_TASK DESCRIPTION:_
Search the entries for the word "tenths". Copy every line that holds it.

SOURCE INFORMATION: Begin

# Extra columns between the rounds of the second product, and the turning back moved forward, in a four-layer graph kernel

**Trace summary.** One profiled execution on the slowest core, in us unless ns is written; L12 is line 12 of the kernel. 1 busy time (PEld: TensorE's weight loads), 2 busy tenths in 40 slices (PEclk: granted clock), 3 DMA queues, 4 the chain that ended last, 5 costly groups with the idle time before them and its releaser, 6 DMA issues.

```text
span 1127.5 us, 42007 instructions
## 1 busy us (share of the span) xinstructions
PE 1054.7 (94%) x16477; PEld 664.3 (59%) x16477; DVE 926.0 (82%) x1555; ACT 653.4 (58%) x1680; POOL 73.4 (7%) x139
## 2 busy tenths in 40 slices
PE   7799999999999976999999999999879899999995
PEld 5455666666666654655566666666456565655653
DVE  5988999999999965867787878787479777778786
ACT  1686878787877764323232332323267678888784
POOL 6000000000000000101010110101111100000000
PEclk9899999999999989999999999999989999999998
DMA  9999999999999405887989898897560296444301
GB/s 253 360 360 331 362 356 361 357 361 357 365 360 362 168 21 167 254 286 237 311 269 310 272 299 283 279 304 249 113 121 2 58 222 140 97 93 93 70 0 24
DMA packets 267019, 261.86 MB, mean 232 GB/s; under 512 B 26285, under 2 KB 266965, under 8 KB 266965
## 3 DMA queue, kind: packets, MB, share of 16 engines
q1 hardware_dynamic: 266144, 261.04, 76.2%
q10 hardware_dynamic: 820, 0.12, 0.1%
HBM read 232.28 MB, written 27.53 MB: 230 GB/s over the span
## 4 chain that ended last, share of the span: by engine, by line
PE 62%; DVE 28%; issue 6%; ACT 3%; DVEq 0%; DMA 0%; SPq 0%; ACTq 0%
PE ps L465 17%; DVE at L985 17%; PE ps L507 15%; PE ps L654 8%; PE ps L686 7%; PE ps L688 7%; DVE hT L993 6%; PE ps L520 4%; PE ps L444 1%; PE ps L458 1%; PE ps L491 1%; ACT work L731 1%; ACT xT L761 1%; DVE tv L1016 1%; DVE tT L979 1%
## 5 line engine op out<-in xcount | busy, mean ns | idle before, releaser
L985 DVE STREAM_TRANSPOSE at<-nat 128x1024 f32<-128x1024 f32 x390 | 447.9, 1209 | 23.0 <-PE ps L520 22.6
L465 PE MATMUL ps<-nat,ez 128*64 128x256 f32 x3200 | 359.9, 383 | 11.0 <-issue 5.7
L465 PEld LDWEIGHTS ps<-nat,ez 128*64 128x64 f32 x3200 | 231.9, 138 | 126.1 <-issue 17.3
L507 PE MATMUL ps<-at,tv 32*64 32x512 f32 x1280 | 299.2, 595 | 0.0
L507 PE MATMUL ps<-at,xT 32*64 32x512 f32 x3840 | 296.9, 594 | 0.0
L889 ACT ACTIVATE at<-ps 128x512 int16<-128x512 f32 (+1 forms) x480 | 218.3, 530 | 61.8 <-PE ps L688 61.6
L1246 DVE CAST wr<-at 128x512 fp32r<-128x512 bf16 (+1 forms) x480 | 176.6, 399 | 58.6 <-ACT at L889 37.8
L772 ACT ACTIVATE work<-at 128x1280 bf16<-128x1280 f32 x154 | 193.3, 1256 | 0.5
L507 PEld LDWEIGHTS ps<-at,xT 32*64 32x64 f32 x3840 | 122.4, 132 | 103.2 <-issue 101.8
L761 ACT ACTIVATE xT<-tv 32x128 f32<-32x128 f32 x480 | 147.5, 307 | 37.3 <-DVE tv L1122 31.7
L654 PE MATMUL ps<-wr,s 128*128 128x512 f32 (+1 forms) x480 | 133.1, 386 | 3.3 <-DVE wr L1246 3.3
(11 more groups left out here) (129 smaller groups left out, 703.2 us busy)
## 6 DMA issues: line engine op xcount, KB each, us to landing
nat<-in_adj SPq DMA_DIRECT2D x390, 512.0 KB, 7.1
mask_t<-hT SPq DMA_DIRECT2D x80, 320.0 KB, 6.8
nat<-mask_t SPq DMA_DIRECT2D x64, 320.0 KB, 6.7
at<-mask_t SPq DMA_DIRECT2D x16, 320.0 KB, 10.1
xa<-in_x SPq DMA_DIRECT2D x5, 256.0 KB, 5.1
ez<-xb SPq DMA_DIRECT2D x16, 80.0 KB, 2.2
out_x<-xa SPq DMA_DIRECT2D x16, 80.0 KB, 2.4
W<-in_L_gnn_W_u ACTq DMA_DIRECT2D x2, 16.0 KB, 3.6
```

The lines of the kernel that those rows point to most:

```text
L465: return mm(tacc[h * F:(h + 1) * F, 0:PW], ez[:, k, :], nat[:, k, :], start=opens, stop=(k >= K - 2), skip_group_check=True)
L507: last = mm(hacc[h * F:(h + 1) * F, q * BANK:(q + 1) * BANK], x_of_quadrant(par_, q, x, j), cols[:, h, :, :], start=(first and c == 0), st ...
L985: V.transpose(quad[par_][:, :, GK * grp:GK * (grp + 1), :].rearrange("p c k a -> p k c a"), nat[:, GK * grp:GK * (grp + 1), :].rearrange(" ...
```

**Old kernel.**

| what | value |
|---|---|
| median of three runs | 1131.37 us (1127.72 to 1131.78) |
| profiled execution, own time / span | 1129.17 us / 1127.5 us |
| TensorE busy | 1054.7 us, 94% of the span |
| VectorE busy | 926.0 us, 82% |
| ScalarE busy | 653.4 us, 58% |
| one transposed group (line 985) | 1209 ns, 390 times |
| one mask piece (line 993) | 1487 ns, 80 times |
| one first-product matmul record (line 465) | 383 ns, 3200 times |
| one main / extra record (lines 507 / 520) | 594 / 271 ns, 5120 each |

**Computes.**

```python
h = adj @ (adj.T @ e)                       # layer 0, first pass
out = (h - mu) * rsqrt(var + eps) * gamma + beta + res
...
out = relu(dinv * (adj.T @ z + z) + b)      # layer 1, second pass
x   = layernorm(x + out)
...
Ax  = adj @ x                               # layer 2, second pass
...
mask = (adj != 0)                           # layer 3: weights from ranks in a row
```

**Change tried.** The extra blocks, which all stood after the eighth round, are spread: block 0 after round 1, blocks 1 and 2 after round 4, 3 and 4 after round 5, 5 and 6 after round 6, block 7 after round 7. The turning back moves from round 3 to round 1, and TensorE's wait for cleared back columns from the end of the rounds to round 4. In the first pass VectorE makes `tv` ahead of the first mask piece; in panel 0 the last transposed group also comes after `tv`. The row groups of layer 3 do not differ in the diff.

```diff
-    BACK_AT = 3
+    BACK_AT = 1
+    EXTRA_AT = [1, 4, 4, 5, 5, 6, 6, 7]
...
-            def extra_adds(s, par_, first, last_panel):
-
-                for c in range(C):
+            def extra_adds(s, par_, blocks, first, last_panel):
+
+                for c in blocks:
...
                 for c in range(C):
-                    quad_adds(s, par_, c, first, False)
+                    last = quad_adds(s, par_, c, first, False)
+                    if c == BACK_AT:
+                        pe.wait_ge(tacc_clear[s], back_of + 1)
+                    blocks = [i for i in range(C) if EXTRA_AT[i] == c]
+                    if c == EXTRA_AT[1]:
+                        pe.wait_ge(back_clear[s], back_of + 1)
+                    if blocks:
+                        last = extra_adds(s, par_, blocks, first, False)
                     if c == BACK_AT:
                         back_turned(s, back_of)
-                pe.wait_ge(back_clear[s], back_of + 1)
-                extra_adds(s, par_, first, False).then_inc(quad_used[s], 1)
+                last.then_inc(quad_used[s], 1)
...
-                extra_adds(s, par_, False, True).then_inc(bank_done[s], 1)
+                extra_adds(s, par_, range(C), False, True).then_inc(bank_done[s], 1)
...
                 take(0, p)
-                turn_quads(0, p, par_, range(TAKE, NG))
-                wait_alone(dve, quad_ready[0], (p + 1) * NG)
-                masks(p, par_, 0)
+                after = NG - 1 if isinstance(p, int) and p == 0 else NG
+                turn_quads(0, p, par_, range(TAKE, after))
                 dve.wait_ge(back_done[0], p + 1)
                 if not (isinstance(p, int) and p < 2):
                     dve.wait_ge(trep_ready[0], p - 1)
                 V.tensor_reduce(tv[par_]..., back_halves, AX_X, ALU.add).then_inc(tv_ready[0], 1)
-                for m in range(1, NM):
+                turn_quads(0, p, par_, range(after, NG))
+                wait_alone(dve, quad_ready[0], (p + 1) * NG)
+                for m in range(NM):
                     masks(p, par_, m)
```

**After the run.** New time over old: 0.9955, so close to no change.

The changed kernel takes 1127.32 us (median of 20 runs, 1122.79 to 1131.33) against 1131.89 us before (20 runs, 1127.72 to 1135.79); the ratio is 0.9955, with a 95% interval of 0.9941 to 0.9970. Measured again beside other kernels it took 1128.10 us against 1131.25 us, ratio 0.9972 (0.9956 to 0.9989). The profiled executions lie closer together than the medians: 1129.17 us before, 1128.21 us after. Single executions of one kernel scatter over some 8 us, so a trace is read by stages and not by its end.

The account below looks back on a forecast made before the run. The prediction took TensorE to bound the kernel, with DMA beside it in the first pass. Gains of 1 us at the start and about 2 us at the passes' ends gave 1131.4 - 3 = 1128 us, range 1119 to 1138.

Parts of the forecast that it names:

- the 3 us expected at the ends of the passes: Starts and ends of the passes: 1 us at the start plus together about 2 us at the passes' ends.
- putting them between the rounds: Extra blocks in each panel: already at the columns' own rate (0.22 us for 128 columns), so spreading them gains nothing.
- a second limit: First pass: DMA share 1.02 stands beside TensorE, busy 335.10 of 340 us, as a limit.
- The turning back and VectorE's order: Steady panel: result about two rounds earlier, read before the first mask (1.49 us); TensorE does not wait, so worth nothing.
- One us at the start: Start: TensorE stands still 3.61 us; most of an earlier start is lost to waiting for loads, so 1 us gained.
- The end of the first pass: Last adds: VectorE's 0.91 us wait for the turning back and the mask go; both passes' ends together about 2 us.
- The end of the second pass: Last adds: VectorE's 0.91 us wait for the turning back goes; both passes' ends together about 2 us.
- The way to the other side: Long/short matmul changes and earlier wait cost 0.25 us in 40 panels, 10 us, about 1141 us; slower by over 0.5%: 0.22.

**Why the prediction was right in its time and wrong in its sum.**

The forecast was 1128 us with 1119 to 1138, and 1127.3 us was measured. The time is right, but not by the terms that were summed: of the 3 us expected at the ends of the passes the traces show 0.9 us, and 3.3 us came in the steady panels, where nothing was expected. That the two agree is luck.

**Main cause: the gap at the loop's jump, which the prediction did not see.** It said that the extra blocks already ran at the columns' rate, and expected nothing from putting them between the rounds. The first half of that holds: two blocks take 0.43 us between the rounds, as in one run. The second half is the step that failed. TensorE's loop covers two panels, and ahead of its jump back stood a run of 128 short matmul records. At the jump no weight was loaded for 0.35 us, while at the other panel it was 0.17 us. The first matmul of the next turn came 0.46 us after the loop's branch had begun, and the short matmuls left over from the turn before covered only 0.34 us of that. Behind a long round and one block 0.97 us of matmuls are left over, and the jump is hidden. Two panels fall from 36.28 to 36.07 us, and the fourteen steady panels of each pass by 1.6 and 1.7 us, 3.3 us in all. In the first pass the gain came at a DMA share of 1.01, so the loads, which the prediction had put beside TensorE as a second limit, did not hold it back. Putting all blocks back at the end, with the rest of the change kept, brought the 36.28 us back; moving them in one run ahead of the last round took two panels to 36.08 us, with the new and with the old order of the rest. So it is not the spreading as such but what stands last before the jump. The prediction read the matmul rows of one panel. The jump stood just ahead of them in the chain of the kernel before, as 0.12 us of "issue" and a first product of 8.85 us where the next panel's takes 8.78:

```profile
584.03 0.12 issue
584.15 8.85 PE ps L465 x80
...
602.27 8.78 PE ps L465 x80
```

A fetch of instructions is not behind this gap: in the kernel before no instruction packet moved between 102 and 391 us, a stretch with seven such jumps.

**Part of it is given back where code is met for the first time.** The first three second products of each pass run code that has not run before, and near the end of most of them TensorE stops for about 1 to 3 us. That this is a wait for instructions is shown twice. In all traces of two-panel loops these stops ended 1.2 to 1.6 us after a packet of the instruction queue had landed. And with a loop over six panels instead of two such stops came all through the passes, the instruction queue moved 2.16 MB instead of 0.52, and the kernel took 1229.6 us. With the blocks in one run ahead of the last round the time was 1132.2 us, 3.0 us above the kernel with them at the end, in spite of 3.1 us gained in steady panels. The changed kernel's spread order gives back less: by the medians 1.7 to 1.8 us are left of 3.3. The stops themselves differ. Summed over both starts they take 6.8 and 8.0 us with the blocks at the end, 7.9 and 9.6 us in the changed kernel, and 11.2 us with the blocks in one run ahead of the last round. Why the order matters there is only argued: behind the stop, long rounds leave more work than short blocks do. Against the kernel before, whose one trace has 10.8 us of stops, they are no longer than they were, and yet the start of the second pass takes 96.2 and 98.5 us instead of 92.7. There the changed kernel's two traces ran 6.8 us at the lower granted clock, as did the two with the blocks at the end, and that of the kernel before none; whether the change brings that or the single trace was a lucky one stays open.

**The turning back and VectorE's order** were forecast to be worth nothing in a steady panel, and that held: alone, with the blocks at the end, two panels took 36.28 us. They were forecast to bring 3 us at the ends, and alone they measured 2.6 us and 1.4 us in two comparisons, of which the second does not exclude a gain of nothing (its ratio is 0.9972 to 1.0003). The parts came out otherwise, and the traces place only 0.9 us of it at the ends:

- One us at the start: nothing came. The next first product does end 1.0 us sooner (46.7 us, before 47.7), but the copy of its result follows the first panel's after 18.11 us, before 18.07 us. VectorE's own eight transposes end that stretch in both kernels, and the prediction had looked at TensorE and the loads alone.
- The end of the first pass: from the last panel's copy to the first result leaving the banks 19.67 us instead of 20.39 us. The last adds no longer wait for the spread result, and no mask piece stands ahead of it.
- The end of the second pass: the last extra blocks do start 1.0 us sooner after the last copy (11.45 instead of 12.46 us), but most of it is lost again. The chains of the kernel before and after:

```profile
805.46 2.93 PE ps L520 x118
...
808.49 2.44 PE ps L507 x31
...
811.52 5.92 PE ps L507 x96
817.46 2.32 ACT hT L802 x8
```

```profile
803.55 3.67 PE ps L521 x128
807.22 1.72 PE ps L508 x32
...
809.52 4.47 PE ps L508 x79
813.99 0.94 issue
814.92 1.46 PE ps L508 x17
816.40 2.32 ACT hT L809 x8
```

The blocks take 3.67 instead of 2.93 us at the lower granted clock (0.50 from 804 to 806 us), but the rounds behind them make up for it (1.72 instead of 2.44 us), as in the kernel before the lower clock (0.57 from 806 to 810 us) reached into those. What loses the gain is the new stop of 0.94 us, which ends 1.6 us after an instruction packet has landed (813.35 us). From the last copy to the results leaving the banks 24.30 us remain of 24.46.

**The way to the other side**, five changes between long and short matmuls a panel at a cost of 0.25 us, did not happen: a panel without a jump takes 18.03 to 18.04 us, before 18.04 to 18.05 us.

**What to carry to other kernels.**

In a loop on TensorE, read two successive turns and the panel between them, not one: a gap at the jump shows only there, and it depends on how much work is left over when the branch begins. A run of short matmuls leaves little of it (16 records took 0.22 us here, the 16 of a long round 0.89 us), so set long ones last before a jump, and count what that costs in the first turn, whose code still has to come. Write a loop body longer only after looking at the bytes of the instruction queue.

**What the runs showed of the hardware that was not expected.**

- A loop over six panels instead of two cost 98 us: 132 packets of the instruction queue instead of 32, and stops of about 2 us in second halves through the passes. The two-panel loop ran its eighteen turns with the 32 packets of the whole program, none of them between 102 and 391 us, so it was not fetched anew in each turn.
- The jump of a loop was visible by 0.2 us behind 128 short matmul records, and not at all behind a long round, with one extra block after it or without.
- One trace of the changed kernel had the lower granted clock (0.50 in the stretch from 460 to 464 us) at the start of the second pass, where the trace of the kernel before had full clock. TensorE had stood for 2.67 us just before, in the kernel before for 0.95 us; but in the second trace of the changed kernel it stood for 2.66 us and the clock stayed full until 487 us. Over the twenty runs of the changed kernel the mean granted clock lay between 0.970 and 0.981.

SOURCE INFORMATION: End

_SOLUTION TO THIS PROBLEM:_
**Trace summary.** One profiled execution on the slowest core, in us unless ns is written; L12 is line 12 of the kernel. 1 busy time (PEld: TensorE's weight loads), 2 busy tenths in 40 slices (PEclk: granted clock), 3 DMA queues, 4 the chain that ended last, 5 costly groups with the idle time before them and its releaser, 6 DMA issues.
## 2 busy tenths in 40 slices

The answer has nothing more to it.